| What you will do |
Below are the records. Retype exactly the lines between the lines holding "# A change to a kernel" and "L0_xattn_W_q: bfloat16 [128, 128]", inclusive.

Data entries
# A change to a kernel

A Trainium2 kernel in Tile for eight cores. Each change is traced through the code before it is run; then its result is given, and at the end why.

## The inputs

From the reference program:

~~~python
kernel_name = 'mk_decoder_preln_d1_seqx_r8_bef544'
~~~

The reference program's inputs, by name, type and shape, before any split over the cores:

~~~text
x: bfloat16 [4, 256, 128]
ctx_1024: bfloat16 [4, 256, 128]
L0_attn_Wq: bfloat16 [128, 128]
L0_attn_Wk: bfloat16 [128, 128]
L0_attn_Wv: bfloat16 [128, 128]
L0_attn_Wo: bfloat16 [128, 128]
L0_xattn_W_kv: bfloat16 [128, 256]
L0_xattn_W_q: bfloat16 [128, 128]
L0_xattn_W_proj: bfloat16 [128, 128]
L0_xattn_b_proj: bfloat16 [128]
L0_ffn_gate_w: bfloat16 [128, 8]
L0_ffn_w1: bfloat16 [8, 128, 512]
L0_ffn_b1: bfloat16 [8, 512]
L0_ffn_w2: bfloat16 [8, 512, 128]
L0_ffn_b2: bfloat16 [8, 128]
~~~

---

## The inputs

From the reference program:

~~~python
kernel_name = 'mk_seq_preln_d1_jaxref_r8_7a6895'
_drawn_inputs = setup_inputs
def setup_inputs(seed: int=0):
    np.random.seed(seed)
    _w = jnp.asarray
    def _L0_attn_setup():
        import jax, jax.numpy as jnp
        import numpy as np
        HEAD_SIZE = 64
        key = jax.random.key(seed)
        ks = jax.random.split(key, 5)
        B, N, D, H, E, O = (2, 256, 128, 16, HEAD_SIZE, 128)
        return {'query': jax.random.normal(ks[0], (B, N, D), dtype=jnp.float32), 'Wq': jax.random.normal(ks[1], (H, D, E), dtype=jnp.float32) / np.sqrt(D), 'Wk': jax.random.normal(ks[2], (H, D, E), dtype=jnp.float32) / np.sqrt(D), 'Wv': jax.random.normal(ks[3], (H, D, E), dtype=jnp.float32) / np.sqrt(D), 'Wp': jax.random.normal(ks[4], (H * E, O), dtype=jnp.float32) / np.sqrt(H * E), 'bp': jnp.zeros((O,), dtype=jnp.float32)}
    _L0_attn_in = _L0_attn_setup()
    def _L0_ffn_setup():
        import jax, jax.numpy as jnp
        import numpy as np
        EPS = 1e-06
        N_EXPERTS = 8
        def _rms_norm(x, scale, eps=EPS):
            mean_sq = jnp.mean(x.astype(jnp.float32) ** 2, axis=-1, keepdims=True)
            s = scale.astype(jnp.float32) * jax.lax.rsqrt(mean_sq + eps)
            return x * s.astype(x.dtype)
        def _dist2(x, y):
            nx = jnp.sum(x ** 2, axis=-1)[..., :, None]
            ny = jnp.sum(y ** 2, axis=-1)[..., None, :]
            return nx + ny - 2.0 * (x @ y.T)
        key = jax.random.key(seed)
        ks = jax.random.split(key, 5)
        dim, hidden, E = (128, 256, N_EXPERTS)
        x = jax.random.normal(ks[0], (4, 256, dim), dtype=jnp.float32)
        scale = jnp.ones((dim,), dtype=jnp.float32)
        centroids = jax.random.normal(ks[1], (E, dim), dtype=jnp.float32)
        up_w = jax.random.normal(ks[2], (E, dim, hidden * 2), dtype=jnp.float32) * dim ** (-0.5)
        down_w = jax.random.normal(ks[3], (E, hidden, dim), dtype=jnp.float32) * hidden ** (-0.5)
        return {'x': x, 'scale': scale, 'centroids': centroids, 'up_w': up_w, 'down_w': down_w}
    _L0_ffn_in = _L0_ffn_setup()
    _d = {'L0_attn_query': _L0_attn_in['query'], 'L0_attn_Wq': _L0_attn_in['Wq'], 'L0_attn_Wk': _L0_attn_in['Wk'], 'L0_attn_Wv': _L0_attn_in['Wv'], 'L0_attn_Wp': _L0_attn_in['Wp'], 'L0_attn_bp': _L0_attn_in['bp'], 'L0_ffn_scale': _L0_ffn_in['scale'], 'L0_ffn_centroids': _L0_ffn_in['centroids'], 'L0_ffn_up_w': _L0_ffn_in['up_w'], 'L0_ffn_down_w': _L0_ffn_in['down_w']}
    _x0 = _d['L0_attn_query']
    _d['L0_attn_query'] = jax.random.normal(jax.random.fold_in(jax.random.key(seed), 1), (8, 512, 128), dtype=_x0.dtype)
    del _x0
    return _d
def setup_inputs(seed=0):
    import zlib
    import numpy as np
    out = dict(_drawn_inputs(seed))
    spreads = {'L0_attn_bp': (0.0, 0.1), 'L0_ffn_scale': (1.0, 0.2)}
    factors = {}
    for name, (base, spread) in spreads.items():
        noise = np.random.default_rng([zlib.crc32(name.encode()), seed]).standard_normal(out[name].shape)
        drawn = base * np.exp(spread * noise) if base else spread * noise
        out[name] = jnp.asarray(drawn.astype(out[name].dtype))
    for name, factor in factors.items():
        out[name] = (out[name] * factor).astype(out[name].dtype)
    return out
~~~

| Answer to this exercise |
# A change to a kernel

A Trainium2 kernel in Tile for eight cores. Each change is traced through the code before it is run; then its result is given, and at the end why.

## The inputs

From the reference program:

~~~python
kernel_name = 'mk_decoder_preln_d1_seqx_r8_bef544'
~~~

The reference program's inputs, by name, type and shape, before any split over the cores:

~~~text
x: bfloat16 [4, 256, 128]
ctx_1024: bfloat16 [4, 256, 128]
L0_attn_Wq: bfloat16 [128, 128]
L0_attn_Wk: bfloat16 [128, 128]
L0_attn_Wv: bfloat16 [128, 128]
L0_attn_Wo: bfloat16 [128, 128]
L0_xattn_W_kv: bfloat16 [128, 256]
L0_xattn_W_q: bfloat16 [128, 128]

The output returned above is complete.